DATA FOR THIS TASK START

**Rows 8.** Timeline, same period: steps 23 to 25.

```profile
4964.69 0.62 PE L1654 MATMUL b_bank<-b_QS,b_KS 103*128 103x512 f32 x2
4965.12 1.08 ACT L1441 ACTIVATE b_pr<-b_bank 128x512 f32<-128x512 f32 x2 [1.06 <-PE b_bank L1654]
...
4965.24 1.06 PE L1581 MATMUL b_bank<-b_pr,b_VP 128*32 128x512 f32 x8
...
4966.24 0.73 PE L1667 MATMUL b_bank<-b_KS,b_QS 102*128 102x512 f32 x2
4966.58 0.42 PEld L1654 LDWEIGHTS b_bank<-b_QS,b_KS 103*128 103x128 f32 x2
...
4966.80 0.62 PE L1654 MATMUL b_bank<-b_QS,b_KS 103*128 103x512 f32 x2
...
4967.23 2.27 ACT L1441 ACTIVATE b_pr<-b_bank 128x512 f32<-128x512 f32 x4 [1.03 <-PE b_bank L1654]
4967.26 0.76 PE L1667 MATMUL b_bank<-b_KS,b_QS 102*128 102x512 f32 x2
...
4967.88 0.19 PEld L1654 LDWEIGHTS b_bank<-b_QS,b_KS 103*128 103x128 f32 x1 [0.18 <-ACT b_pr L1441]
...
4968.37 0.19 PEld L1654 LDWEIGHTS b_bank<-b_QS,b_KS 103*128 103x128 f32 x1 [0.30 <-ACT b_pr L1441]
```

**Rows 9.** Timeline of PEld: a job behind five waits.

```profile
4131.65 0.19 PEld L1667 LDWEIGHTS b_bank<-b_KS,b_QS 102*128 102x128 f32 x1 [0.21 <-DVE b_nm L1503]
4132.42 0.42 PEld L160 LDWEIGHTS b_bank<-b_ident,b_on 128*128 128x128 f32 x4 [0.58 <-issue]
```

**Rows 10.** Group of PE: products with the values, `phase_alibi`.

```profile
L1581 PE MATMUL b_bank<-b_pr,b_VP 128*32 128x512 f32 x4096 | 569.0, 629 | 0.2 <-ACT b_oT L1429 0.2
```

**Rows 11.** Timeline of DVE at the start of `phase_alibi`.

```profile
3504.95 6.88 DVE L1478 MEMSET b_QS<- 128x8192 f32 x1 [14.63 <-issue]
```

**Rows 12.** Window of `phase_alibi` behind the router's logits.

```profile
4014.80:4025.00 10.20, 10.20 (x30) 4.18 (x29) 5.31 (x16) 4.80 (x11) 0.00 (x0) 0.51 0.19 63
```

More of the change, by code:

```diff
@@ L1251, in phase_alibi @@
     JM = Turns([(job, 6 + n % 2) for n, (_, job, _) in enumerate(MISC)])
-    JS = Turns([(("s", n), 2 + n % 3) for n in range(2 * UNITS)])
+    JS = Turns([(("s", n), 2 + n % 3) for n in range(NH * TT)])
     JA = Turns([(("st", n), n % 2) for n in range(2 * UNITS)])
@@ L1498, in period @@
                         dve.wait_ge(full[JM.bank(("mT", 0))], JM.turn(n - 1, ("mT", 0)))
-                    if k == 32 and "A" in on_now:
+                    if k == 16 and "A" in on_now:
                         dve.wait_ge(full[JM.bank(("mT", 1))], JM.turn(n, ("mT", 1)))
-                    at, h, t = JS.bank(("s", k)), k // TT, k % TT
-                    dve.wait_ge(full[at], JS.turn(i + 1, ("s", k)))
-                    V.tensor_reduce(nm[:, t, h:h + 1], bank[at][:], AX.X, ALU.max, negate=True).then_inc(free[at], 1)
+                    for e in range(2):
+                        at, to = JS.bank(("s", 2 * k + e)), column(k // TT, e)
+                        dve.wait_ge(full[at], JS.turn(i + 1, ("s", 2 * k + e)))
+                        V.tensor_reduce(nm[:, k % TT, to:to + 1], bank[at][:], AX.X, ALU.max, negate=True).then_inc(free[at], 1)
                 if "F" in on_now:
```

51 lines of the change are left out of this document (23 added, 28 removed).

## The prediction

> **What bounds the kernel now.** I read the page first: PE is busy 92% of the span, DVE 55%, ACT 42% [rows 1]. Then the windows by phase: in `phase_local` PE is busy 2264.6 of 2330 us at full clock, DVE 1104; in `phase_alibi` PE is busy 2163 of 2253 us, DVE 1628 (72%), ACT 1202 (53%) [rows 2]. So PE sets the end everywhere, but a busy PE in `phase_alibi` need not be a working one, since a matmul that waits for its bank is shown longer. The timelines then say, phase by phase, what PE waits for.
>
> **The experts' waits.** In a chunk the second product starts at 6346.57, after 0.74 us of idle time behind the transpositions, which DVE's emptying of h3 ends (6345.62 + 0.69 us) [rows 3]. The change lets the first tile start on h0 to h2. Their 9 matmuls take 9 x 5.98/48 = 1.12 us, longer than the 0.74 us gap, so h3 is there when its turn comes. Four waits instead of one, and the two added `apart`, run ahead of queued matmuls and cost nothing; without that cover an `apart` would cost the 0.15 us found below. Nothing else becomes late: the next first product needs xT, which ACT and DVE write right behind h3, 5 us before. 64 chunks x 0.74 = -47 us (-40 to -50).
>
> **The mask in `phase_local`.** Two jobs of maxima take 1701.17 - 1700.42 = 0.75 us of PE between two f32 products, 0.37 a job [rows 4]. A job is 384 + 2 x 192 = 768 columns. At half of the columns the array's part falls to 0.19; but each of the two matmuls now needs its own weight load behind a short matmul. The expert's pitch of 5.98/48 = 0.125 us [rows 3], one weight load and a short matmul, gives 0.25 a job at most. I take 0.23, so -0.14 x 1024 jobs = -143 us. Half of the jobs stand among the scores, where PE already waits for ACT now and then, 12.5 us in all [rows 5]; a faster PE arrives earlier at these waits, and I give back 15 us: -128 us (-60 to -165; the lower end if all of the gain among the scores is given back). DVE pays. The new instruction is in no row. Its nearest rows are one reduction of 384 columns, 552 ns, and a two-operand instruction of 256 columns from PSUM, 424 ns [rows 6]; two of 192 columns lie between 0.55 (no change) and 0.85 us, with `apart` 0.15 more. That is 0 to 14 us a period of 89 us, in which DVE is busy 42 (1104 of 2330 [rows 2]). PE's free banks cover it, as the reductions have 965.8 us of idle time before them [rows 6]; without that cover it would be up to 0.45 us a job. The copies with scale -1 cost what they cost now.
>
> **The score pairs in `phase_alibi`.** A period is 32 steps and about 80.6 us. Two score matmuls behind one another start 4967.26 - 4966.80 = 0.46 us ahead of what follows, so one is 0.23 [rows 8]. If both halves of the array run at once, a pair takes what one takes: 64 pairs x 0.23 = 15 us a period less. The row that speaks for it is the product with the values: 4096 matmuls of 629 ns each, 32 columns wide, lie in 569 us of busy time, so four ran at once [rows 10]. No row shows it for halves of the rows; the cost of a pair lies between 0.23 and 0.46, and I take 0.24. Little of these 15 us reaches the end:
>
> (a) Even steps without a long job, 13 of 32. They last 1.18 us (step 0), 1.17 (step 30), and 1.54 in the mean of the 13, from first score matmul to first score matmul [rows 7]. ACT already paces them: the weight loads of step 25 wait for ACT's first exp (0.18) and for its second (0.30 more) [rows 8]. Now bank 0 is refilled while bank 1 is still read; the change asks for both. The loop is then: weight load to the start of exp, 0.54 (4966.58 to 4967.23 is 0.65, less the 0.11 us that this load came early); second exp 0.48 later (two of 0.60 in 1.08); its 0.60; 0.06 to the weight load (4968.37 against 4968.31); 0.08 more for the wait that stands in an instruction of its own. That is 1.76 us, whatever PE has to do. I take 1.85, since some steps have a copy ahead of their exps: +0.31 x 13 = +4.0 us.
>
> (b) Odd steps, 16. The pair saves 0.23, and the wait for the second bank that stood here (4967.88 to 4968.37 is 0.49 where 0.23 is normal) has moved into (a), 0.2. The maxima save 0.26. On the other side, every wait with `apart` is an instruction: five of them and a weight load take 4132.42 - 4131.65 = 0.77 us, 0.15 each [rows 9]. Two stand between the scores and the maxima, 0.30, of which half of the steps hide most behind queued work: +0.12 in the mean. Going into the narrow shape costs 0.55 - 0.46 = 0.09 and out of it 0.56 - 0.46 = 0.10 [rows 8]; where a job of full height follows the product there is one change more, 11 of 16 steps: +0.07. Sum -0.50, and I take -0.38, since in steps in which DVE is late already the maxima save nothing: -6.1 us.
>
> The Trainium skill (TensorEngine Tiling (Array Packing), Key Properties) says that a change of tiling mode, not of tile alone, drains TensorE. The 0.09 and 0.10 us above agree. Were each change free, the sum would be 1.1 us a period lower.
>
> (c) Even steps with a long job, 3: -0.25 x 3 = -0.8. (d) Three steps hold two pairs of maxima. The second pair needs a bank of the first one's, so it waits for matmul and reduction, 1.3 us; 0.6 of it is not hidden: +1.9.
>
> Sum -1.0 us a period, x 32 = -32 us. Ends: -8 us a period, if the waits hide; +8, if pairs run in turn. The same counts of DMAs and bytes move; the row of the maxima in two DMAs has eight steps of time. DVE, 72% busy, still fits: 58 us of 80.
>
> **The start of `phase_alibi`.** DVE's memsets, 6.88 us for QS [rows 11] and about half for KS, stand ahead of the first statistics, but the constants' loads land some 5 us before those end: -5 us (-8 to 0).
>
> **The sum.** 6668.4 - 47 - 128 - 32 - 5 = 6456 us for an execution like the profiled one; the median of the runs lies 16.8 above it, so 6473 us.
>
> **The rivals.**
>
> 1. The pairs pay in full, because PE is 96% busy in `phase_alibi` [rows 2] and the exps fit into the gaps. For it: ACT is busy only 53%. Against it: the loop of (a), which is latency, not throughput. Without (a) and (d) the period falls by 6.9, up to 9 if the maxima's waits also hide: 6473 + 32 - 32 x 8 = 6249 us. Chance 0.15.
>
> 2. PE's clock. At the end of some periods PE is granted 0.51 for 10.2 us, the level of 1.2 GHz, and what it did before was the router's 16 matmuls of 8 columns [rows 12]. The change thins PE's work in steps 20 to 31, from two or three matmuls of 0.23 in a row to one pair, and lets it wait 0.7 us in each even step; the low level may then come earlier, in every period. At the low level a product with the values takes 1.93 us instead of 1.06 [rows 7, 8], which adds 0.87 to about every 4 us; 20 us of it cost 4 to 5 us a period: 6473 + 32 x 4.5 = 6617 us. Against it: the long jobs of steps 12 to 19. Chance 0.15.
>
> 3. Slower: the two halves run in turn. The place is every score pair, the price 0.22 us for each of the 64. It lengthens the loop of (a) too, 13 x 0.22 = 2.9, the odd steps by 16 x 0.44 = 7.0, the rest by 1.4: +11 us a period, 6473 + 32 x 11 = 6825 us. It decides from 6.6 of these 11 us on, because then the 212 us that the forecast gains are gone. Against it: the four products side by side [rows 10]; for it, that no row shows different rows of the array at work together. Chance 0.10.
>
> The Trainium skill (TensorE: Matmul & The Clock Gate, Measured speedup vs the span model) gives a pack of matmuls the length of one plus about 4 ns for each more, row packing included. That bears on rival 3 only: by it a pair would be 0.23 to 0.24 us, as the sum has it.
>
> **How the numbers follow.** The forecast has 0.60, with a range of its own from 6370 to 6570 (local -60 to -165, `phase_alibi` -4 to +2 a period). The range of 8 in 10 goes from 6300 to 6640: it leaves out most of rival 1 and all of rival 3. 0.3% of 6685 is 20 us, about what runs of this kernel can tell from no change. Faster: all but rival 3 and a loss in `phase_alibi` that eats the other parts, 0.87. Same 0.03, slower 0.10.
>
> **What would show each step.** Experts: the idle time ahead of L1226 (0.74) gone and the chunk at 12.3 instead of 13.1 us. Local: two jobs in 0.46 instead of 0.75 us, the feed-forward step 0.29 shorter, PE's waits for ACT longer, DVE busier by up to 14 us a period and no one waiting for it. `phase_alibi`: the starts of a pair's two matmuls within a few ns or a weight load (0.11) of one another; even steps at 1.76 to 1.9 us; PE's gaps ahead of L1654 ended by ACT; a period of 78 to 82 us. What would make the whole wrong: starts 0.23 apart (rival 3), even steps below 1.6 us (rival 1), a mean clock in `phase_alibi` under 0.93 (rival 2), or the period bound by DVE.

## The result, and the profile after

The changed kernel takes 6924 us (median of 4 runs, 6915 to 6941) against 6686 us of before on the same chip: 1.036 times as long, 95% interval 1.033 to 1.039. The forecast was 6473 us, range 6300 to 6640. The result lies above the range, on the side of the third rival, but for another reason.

DATA FOR THIS TASK END

PROBLEM DESCRIPTION. Search the records for the string "UNITS" and report each line that has it.

WRITTEN ANSWER.
-    JS = Turns([(("s", n), 2 + n % 3) for n in range(2 * UNITS)])
     JA = Turns([(("st", n), n % 2) for n in range(2 * UNITS)])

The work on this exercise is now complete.